Source material section start
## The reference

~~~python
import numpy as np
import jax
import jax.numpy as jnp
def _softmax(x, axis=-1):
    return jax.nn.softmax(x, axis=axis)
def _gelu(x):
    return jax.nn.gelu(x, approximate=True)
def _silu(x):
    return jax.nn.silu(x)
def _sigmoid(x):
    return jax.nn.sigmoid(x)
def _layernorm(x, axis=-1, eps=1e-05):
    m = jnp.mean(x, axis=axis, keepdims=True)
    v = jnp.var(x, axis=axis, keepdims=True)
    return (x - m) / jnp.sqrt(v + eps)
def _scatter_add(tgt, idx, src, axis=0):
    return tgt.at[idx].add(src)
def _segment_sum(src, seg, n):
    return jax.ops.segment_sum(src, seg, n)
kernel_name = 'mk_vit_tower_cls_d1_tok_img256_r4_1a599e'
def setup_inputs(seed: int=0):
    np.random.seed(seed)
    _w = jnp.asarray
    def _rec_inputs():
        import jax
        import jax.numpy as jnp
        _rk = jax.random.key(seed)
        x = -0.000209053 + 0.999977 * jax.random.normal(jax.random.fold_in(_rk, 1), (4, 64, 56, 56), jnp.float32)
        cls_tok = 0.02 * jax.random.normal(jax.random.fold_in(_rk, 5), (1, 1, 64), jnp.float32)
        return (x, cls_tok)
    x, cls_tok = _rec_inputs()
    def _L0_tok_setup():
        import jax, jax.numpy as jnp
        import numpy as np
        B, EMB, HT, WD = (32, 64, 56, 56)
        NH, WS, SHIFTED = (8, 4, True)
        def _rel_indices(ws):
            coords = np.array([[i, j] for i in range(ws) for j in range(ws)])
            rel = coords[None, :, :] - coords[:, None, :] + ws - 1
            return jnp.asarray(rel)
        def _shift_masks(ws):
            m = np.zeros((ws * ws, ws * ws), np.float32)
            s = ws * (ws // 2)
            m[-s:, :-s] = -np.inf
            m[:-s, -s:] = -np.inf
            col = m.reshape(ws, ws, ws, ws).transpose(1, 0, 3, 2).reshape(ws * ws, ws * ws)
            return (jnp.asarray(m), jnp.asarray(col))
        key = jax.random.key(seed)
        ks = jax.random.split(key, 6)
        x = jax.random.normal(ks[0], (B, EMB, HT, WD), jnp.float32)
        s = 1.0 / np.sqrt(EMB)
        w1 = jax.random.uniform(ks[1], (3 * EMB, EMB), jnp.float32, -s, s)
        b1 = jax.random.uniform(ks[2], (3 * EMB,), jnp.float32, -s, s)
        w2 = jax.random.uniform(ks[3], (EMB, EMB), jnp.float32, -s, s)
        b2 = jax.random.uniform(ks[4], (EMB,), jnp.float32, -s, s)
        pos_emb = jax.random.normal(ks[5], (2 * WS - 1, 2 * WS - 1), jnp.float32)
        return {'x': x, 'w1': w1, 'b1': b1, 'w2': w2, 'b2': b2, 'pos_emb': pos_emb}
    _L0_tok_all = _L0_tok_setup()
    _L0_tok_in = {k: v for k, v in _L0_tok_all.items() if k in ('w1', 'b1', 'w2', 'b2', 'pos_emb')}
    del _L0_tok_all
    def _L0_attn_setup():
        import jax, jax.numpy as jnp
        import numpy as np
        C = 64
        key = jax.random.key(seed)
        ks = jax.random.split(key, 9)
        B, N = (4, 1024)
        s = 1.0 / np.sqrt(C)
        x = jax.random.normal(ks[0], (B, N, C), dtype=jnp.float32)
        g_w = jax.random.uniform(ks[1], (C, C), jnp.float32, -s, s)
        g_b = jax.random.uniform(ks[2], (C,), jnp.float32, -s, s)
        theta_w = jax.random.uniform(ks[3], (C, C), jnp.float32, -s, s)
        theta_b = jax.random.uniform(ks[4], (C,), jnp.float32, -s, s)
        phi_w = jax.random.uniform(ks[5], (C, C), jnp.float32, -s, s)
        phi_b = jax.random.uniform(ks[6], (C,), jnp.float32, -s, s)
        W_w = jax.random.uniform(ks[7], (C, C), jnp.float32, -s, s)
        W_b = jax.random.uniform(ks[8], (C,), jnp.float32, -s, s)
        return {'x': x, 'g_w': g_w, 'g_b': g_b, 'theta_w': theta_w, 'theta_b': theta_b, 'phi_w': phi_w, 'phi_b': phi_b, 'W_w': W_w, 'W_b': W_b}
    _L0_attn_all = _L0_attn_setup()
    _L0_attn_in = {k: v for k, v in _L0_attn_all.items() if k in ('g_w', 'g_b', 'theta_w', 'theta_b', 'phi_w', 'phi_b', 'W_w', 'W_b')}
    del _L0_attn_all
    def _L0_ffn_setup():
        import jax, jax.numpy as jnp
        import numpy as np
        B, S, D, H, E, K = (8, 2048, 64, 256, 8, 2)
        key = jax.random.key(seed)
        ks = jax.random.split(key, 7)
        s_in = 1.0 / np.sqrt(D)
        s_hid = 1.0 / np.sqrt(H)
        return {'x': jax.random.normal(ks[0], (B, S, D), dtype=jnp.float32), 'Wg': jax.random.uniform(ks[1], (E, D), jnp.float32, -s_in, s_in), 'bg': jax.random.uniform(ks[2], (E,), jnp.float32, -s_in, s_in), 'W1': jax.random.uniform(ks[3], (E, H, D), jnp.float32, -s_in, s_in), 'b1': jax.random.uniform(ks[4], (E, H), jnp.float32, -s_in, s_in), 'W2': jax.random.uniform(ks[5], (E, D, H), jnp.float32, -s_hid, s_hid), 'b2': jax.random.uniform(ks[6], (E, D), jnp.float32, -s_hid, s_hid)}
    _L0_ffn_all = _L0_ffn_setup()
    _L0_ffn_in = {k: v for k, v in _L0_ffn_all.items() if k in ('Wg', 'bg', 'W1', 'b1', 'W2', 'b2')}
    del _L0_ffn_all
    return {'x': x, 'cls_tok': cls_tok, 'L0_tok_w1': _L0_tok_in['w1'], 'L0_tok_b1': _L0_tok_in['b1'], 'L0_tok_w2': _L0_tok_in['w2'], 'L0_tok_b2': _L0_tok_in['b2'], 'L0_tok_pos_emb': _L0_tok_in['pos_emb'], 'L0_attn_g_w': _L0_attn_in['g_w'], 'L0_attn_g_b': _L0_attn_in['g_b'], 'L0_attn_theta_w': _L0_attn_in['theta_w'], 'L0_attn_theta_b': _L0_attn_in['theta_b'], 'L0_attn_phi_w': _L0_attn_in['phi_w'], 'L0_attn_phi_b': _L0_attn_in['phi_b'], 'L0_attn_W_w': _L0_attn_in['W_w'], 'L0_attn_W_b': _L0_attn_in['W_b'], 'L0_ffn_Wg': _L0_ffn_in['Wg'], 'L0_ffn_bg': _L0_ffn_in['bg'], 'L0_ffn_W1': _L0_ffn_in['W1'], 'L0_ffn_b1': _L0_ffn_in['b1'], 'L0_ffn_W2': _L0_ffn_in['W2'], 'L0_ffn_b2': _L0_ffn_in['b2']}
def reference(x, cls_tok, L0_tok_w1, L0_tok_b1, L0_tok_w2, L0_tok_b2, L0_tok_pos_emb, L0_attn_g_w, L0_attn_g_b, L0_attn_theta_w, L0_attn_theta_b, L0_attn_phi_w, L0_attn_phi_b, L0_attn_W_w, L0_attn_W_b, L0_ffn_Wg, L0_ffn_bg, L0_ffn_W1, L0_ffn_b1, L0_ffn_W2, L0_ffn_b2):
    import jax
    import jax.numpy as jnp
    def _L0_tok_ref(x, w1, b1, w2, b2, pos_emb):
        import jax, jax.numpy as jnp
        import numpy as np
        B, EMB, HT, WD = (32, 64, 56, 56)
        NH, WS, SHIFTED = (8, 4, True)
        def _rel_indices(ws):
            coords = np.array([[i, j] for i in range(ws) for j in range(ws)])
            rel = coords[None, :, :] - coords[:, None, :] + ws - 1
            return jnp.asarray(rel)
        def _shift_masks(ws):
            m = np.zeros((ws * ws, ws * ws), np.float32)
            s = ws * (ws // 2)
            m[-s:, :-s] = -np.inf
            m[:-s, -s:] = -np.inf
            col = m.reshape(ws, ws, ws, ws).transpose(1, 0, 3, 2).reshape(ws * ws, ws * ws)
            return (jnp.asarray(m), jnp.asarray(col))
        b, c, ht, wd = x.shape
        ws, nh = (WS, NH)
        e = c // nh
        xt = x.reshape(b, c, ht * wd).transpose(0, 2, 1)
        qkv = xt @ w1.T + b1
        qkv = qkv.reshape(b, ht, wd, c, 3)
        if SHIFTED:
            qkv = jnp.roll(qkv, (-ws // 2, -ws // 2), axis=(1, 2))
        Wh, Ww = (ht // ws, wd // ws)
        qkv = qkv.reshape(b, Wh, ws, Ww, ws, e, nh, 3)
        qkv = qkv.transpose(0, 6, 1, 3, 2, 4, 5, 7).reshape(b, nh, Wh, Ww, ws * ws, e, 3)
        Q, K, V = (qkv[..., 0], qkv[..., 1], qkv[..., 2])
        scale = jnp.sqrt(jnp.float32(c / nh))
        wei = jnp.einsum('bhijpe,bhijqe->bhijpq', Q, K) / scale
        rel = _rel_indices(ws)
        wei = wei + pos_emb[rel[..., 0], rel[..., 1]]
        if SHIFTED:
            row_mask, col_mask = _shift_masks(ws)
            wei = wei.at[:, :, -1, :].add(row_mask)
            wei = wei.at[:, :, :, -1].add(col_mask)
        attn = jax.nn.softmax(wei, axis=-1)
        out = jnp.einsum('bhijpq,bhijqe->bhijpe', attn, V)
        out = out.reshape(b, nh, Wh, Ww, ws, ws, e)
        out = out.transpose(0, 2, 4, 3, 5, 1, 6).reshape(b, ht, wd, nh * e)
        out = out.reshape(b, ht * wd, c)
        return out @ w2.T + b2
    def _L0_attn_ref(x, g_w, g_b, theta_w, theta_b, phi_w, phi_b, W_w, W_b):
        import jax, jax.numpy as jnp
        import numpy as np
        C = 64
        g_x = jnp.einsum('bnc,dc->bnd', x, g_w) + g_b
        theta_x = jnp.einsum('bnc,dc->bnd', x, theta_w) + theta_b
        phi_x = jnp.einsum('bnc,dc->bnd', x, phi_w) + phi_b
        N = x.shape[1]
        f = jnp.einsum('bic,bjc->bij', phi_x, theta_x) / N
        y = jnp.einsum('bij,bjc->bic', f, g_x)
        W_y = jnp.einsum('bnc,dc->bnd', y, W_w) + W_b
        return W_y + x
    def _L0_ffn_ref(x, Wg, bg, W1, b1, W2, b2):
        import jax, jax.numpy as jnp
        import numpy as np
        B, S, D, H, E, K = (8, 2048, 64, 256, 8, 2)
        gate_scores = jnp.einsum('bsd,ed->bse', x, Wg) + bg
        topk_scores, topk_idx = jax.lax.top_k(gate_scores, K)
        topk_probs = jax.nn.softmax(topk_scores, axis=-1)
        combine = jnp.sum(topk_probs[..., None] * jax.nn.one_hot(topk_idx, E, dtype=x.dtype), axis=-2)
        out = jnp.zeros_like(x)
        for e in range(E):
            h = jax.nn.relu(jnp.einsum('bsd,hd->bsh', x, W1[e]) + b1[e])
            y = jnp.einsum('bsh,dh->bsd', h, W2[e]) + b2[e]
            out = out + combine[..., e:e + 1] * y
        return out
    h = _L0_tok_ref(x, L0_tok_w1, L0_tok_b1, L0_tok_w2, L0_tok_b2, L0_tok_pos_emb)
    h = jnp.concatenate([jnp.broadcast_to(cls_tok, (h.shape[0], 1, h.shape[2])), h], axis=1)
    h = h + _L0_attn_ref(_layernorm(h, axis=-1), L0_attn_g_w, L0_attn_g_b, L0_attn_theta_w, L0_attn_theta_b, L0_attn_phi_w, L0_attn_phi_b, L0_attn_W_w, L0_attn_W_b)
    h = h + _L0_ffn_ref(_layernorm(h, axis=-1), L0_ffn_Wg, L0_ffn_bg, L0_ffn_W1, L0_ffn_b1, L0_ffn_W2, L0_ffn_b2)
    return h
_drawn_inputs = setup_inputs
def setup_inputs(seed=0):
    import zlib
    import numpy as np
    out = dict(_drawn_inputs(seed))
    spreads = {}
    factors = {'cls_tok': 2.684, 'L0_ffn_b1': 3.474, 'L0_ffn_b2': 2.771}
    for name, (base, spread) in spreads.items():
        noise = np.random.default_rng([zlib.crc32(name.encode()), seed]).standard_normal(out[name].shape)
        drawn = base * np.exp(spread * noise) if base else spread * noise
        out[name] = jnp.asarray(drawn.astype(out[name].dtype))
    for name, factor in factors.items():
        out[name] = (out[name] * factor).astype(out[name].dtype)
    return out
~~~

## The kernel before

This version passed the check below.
Source material section end
Transcribe verbatim. Cover the lines from the first line of the entries above to the line containing "w2 = jax.random.uniform(ks[3], (EMB, EMB), jnp.float32, -s, s)", inclusive.

**Answer to this exercise:**
## The reference

~~~python
import numpy as np
import jax
import jax.numpy as jnp
def _softmax(x, axis=-1):
    return jax.nn.softmax(x, axis=axis)
def _gelu(x):
    return jax.nn.gelu(x, approximate=True)
def _silu(x):
    return jax.nn.silu(x)
def _sigmoid(x):
    return jax.nn.sigmoid(x)
def _layernorm(x, axis=-1, eps=1e-05):
    m = jnp.mean(x, axis=axis, keepdims=True)
    v = jnp.var(x, axis=axis, keepdims=True)
    return (x - m) / jnp.sqrt(v + eps)
def _scatter_add(tgt, idx, src, axis=0):
    return tgt.at[idx].add(src)
def _segment_sum(src, seg, n):
    return jax.ops.segment_sum(src, seg, n)
kernel_name = 'mk_vit_tower_cls_d1_tok_img256_r4_1a599e'
def setup_inputs(seed: int=0):
    np.random.seed(seed)
    _w = jnp.asarray
    def _rec_inputs():
        import jax
        import jax.numpy as jnp
        _rk = jax.random.key(seed)
        x = -0.000209053 + 0.999977 * jax.random.normal(jax.random.fold_in(_rk, 1), (4, 64, 56, 56), jnp.float32)
        cls_tok = 0.02 * jax.random.normal(jax.random.fold_in(_rk, 5), (1, 1, 64), jnp.float32)
        return (x, cls_tok)
    x, cls_tok = _rec_inputs()
    def _L0_tok_setup():
        import jax, jax.numpy as jnp
        import numpy as np
        B, EMB, HT, WD = (32, 64, 56, 56)
        NH, WS, SHIFTED = (8, 4, True)
        def _rel_indices(ws):
            coords = np.array([[i, j] for i in range(ws) for j in range(ws)])
            rel = coords[None, :, :] - coords[:, None, :] + ws - 1
            return jnp.asarray(rel)
        def _shift_masks(ws):
            m = np.zeros((ws * ws, ws * ws), np.float32)
            s = ws * (ws // 2)
            m[-s:, :-s] = -np.inf
            m[:-s, -s:] = -np.inf
            col = m.reshape(ws, ws, ws, ws).transpose(1, 0, 3, 2).reshape(ws * ws, ws * ws)
            return (jnp.asarray(m), jnp.asarray(col))
        key = jax.random.key(seed)
        ks = jax.random.split(key, 6)
        x = jax.random.normal(ks[0], (B, EMB, HT, WD), jnp.float32)
        s = 1.0 / np.sqrt(EMB)
        w1 = jax.random.uniform(ks[1], (3 * EMB, EMB), jnp.float32, -s, s)
        b1 = jax.random.uniform(ks[2], (3 * EMB,), jnp.float32, -s, s)
        w2 = jax.random.uniform(ks[3], (EMB, EMB), jnp.float32, -s, s)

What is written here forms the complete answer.